KTVU TV News: Benicia breaks with Solano County, adopts mask mandate

Benicia only city in Solano County with mask mandate

KTVU News, By Debora Villalon, August 25, 2021

BENICIA, Calif. – Benicia has decided to become the only city in Solano County with a mask mandate.

The unanimous vote came Tuesday evening, after four hours of council discussion and public comment.

“It represents community consensus on this issue,” Benicia Mayor Steve Young told KTVU after the meeting. “In the end we all agreed that this was a necessary thing to do.”

He estimates more than 100 people wrote and called in, the overwhelming majority supporting the idea.

The city of 28,000 has an 81 percent vaccination rate but is taking the action due to rising concern about COVID caseloads and the delta variant.

“We have a lot of people who come here from other parts of the county where vaccination is closer to 50 percent,” explained Young. “We’re a beautiful waterfront town to visit so we have to protect our business owners, we can’t assume we’re in a bubble.”

Benicia now aligns with eight other Bay Area counties that require facial coverings in public places, regardless of vaccination status.

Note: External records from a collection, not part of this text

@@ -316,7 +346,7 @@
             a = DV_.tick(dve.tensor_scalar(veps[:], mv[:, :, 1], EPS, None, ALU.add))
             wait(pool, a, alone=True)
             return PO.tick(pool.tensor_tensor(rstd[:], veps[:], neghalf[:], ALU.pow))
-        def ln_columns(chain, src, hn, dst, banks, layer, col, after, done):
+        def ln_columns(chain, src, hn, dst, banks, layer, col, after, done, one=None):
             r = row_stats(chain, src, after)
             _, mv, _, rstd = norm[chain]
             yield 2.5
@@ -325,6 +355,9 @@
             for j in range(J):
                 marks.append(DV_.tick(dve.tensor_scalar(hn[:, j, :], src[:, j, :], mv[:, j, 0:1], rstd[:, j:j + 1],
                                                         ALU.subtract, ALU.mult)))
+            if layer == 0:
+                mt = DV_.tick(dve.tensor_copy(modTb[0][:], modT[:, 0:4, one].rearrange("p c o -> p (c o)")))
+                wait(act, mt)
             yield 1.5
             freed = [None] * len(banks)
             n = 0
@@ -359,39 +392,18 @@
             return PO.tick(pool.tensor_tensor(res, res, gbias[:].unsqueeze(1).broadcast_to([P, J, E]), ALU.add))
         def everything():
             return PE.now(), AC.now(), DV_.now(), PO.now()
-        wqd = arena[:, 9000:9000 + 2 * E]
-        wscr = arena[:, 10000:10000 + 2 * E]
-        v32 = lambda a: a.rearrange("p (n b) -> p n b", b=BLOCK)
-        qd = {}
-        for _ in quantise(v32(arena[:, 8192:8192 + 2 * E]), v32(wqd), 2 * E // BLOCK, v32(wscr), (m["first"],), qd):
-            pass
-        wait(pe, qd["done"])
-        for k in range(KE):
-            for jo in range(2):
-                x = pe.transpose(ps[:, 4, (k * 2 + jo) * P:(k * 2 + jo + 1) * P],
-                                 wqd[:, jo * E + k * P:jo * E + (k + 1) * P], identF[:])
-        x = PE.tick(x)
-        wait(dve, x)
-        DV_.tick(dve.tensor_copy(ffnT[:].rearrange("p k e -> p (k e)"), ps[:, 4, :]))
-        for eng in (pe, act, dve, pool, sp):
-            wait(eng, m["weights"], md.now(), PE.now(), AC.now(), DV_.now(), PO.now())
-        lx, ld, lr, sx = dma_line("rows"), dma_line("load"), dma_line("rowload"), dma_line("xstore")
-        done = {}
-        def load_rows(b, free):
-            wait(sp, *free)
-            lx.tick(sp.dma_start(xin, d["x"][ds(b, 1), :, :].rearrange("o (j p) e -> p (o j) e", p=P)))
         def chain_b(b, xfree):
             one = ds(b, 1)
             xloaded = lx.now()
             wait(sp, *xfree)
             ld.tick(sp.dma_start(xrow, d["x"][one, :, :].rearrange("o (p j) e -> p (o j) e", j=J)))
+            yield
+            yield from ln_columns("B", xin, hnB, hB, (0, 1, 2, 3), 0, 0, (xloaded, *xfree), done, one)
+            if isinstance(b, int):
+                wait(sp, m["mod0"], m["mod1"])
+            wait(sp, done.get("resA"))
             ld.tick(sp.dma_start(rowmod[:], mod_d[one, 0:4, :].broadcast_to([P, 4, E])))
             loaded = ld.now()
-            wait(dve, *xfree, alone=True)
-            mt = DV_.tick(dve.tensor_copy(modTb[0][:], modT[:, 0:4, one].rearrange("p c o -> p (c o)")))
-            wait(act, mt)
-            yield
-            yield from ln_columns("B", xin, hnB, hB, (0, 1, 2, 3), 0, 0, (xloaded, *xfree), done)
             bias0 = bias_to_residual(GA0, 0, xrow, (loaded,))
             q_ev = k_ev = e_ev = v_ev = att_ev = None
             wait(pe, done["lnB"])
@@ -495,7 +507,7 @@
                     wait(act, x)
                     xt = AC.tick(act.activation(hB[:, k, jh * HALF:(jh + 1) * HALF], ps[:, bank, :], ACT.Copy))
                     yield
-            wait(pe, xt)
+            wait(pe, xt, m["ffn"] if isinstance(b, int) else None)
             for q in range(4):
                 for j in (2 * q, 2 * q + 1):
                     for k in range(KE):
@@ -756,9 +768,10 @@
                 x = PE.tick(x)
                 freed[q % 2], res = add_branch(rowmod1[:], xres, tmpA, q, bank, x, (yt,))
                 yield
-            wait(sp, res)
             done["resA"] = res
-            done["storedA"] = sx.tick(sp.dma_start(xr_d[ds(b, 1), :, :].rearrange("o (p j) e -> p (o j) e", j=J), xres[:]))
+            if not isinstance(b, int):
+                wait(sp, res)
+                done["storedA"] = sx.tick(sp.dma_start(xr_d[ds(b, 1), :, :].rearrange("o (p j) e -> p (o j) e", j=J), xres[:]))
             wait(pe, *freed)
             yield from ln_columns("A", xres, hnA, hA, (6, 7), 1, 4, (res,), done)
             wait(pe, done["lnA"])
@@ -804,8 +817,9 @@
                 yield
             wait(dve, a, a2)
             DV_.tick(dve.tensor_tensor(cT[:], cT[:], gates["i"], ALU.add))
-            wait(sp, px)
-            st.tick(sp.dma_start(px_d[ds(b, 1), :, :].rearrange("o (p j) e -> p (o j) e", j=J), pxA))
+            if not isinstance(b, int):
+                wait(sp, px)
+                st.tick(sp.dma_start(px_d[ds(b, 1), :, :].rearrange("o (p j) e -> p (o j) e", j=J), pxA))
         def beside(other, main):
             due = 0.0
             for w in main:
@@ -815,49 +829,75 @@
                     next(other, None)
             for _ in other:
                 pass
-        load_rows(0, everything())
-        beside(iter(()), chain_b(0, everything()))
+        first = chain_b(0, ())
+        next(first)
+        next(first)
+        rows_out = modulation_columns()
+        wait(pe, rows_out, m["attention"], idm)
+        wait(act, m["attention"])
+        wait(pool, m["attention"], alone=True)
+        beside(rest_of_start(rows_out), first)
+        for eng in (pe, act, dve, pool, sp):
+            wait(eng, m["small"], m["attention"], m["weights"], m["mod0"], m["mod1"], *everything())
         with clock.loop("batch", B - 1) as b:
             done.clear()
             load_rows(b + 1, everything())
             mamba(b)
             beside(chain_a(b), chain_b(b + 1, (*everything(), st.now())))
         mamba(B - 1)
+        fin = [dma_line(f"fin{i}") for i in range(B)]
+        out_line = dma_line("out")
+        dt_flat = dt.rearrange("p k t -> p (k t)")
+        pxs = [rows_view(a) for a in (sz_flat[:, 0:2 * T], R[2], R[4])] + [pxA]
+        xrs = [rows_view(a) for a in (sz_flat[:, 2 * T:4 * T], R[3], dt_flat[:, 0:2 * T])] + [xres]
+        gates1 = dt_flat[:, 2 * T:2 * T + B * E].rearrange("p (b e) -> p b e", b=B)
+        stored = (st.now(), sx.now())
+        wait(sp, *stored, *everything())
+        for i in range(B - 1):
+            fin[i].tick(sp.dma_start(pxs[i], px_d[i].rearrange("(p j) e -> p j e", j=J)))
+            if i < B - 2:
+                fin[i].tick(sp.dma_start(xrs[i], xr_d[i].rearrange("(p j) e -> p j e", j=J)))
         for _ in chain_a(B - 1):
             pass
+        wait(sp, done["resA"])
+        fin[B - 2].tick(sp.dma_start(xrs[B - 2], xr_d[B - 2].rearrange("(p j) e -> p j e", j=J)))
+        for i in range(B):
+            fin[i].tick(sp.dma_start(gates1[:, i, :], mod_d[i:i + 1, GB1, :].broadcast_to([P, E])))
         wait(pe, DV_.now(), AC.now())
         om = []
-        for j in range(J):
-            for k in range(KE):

The mandate takes effect immediately, and applies to everyone age 4 and older.

The city will review the mandate, along with evolving COVID data, every six weeks.

Benicia’s views did not sway Solano County’s top health official, who participated in the meeting and continues to reject a county-wide order.

“Benicia may feel an association with the Bay Area, but I can assure you Dixon does not, and neither does Vacaville,” declared Public Health Officer Dr. Bela Matyas.

Matyas characterized mask orders as confrontational in neighboring communities.

“Places where there is a much stronger political dislike of mask-wearing and altercations are far more common.”

As for the benefits, Matyas insists casual contact in places like stores and restaurants aren’t fueling the spread.

He blames close social contact, primarily among families.

“The next biggest risk is among people who go to a party and share drinks or play beer bong,” said Matyas, “and close friends who transmit because they hug and kiss, so it’s a spectrum”.

On the streets of Benicia, most people say they would rather err on the side of caution than slide backward.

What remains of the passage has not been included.